Google and NVIDIA are expanding their AI partnership in a big way, giving customers access to up to nearly one million NVIDIA GPUs through Google Cloud’s newly introduced A5X instances. The goal behind the collaboration is clear: reduce AI inference costs while boosting token throughput, especially for the fast-growing wave of agentic AI workloads.
A5X is part of Google Cloud’s AI Hypercomputer portfolio, the same platform foundation used to power Gemini and many of Google’s consumer and enterprise AI products. Alongside the A5X debut, Google also outlined broader AI Hypercomputer upgrades, including new virtual machines built on custom Arm-based CPUs, eighth-generation Tensor Processing Units (TPUs), and native PyTorch support for TPUs. Taken together, these updates are aimed at making large-scale AI training and inference more efficient, more flexible, and easier to deploy across modern cloud infrastructure.
What makes the A5X instances stand out is their focus on agentic artificial intelligence. Agentic AI systems typically use multiple specialized agents that work step-by-step to solve complex problems, rather than relying on a single model response. That approach can demand significantly more inference capacity and faster interconnects—exactly what Google and NVIDIA are trying to address with this launch.
A key detail is that A5X is Google’s first instance type designed to work with NVIDIA’s latest Vera Rubin AI GPUs. On the networking side, A5X will use NVIDIA ConnectX-9 network interface cards (NICs), built to accelerate AI workloads across Ethernet-based cloud environments. Combined with Google’s Virgo platform, this setup is intended to let customers scale far beyond traditional single-cluster limits.
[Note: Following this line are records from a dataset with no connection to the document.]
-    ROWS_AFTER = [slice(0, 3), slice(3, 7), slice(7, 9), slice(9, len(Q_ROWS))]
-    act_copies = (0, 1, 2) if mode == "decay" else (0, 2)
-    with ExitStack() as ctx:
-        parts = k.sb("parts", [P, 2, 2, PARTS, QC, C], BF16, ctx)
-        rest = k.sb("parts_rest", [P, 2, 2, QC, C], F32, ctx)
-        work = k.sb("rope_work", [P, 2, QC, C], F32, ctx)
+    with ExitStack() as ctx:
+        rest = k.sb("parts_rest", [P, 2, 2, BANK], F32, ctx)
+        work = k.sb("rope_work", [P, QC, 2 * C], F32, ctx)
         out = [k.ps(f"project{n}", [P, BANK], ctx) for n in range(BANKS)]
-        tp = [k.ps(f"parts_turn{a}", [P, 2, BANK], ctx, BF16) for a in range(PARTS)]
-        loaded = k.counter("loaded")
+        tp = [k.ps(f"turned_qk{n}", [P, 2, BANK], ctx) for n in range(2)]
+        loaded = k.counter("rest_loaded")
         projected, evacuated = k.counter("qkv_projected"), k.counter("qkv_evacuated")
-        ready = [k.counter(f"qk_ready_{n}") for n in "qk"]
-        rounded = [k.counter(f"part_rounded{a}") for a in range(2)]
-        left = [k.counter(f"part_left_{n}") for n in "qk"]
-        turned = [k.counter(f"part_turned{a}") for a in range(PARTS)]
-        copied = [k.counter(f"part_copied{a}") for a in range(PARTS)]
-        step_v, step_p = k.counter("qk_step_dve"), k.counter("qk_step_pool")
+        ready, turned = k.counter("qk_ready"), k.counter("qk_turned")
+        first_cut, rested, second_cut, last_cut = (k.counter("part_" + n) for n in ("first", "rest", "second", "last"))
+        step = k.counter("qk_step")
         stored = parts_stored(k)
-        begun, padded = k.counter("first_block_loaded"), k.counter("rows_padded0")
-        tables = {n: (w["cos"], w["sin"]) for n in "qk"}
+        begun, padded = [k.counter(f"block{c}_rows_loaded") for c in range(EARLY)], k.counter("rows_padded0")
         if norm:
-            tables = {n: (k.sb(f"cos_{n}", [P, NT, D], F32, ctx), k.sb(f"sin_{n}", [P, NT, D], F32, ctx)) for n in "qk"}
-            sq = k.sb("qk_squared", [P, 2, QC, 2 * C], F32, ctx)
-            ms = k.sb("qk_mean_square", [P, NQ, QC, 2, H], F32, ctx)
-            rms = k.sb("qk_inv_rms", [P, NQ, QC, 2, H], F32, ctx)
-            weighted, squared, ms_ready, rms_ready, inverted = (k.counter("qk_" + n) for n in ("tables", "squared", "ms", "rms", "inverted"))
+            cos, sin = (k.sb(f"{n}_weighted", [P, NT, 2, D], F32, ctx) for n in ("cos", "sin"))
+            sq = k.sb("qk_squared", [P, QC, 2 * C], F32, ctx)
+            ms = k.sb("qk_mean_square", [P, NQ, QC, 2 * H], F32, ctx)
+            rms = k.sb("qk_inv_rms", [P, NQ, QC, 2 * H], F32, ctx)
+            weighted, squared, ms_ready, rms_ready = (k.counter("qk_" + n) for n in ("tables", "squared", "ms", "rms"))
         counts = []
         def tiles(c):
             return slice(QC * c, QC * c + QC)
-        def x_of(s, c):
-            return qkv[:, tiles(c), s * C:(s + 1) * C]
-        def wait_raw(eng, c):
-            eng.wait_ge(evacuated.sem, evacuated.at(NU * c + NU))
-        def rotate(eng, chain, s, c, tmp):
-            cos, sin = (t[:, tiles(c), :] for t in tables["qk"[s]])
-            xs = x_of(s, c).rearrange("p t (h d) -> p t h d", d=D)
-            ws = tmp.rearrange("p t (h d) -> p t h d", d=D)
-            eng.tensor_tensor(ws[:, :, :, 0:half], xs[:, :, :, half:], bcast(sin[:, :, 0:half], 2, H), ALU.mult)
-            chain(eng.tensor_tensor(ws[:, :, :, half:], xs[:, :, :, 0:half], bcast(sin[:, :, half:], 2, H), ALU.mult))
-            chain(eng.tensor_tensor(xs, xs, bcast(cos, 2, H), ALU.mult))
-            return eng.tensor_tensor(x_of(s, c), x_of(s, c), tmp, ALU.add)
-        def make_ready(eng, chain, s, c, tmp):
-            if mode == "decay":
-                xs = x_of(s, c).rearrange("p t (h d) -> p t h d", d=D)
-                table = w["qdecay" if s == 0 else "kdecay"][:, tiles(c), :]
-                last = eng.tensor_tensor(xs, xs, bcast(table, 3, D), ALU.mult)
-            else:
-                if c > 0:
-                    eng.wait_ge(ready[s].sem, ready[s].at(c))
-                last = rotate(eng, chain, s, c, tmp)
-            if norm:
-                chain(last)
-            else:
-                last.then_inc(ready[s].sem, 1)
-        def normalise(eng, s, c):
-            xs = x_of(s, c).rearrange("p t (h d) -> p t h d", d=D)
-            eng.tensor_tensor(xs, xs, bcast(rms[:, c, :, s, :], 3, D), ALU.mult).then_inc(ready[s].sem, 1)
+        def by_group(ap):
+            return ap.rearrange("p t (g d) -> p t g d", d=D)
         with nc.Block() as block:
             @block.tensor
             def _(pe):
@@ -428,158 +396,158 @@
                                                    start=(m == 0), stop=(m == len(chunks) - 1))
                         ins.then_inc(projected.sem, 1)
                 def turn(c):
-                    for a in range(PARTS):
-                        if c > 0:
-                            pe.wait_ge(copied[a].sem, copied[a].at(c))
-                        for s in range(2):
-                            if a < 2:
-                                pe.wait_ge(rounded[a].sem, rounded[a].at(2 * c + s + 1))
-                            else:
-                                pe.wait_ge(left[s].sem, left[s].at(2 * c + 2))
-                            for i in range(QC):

According to the announced capabilities, Virgo and the A5X architecture will allow access to as many as 80,000 Rubin GPUs within a single cluster—and up to 960,000 GPUs across a multi-site, multi-cluster deployment. Virgo is also designed to connect massive numbers of AI chips within Google’s data centers and isn’t limited to GPUs; it supports Google TPUs as well. Google says Virgo can connect up to 134,000 TPUs in one data center and more than a million AI chips across multiple locations.
On performance and efficiency, NVIDIA states that A5X can deliver up to 10 times lower inference cost per token and up to 10 times higher throughput per megawatt compared to the previous generation. If those gains hold in real-world deployments, they could significantly improve the economics of running large-scale inference—especially for enterprises deploying agentic workflows that generate high token volumes.
The announcement also highlights how this infrastructure supports broader AI use cases, including physical and industrial AI. Software and engineering platforms from companies like Cadence and Siemens are cited as being powered by NVIDIA infrastructure and available through Google Cloud. Google’s Gemini platform is also positioned to deploy agentic models and workflows across industries, including areas such as cybersecurity.
By combining next-generation NVIDIA Rubin GPUs, high-speed ConnectX-9 networking, and Google’s scalable Virgo interconnect, A5X is designed to give organizations a path to run advanced agentic AI systems with better performance, lower costs, and the ability to scale from single clusters to multi-site deployments.